Le pet d’éveil
Abu Bakh (Dieu veille sur lui !) cheminait un matin avec quelques disciples.
Le sage allait devant, assis sur son baudet. Les autres étaient à pied. Comme ils allaient ainsi sous le soleil content, l’âne lâcha un pet. Bouleversement d’Abu Bakh. Il sursauta en gémissant comme un amant soudain éperdu de bonheur, il se déchira la chemise, la face au ciel, riant, pleurant.

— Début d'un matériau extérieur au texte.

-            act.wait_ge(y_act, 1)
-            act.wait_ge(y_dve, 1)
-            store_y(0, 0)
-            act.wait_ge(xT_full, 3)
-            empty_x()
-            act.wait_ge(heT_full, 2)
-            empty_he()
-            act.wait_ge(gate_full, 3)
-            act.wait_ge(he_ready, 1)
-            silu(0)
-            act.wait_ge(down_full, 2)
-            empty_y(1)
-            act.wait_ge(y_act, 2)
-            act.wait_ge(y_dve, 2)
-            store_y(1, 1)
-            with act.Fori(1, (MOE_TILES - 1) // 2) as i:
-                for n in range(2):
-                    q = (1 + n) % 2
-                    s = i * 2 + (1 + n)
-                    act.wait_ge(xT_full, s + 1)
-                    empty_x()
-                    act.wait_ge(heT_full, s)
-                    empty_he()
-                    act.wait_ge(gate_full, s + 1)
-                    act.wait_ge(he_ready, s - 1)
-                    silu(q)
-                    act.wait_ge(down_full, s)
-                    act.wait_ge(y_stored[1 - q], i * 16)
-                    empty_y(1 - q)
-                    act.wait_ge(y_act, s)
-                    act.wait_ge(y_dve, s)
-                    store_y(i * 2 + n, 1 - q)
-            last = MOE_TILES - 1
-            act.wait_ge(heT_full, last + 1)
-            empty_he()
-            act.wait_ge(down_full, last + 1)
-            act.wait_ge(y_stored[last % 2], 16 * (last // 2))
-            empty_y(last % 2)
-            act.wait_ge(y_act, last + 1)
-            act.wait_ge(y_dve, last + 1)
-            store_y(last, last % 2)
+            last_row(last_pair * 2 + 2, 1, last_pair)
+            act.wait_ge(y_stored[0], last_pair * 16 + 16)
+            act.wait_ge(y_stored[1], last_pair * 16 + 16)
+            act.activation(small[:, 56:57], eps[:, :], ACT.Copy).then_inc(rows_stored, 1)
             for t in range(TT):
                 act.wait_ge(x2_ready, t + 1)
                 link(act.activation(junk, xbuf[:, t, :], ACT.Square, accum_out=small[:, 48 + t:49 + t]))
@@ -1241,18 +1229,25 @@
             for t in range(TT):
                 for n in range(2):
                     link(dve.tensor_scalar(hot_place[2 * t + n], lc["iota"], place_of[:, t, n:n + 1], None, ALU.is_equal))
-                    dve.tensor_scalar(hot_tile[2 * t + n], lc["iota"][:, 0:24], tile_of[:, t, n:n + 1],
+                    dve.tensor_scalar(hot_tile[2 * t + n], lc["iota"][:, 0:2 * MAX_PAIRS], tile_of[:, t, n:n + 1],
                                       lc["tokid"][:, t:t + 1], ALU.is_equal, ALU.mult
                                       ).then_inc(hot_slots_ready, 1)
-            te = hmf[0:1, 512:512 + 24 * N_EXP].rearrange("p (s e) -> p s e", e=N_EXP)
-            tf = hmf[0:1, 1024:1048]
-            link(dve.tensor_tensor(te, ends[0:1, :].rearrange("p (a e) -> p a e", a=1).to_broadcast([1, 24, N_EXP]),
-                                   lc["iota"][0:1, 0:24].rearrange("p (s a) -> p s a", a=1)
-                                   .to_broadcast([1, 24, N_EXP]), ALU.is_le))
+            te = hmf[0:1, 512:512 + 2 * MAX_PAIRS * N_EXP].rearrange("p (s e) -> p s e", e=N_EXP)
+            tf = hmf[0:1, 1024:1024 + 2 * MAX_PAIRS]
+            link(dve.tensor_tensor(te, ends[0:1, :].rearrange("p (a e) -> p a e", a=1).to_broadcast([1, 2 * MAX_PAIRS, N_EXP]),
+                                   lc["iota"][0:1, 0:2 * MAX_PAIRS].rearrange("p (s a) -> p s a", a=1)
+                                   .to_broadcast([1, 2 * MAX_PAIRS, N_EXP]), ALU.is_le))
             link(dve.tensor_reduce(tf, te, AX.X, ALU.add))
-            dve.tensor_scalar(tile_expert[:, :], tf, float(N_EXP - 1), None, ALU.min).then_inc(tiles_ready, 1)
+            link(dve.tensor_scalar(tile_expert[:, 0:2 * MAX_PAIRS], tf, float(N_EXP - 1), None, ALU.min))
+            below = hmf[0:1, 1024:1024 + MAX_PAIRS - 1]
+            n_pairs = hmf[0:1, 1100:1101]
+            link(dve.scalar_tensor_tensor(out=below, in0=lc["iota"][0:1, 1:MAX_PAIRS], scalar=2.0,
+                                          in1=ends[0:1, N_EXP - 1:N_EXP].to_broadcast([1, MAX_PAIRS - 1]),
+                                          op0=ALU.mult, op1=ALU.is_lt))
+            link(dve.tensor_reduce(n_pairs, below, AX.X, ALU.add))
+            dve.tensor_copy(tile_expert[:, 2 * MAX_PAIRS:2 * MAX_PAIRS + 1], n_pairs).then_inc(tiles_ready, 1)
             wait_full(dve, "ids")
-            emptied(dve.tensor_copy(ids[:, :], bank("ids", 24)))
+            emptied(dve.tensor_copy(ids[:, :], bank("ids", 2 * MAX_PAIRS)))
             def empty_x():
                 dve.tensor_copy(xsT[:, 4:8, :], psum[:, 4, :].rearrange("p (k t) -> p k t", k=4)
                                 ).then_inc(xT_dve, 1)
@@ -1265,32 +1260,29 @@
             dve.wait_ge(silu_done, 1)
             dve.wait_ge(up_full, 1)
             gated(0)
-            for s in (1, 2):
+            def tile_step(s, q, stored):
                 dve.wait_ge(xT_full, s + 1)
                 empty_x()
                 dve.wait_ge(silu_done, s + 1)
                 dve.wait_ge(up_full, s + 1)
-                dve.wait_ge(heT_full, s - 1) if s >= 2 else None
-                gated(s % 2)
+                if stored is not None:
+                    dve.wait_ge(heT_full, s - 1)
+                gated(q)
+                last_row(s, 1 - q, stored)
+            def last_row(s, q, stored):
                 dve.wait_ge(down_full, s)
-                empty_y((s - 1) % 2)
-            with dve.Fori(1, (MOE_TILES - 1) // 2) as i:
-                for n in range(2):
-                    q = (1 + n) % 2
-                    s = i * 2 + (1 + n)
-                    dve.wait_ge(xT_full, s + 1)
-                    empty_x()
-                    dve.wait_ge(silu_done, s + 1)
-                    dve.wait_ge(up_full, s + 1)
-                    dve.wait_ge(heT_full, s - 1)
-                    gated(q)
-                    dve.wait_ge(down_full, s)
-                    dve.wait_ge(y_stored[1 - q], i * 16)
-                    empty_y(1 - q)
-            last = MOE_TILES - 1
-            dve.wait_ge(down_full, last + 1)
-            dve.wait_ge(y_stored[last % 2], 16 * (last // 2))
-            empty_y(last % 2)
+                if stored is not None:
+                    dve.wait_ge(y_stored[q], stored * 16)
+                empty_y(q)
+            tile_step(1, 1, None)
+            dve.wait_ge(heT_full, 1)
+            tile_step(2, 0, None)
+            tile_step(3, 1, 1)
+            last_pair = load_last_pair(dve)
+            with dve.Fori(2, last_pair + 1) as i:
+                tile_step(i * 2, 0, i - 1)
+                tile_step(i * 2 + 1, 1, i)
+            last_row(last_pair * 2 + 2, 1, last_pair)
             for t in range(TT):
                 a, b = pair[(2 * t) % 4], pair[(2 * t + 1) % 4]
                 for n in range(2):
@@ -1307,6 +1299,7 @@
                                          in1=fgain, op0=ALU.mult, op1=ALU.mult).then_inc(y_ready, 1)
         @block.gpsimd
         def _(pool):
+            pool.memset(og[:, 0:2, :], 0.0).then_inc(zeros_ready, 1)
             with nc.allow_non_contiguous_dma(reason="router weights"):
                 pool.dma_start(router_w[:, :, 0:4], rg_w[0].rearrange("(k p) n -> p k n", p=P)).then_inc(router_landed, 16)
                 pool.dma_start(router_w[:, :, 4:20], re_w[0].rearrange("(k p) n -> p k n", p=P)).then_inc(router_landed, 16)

- Seigneur, s’exclama-t-il, Seigneur, comme je T’aime ! Comme Tu parles juste et clair dans Ton infinie compassion !
Ses disciples se regardèrent, déconcertés, les sourcils hauts.
L’un d’eux osa lui demander :
- Maître, que vous arrive-t-il ? Un âne pète et Dieu vous vient ?
L’air nous manque, expliquez-nous vite !
Il répondit :
- Mes chers enfants, comme nous allions sous la brise, l’âme en paix et le corps aussi, je pensais : « Je chevauche droit, bien au chaud dans mon grand manteau, mes disciples sont là autour, trottinant au plus près de moi. Ils sont discrets, ils me respectent, ils se disputent le plaisir de tenir la bride de l’âne. Décidément, je suis quelqu’un. Je suis un cheikh considérable. Voilà comment, le jour venu, honoré de la terre au ciel, j’entrerai dans la haute gloire de la résurrection des saints ! » Comme je me disais cela, l’âne péta.
Réponse brève à ma litanie d’âneries, mais d’une justesse si pure que extase m’en est venue.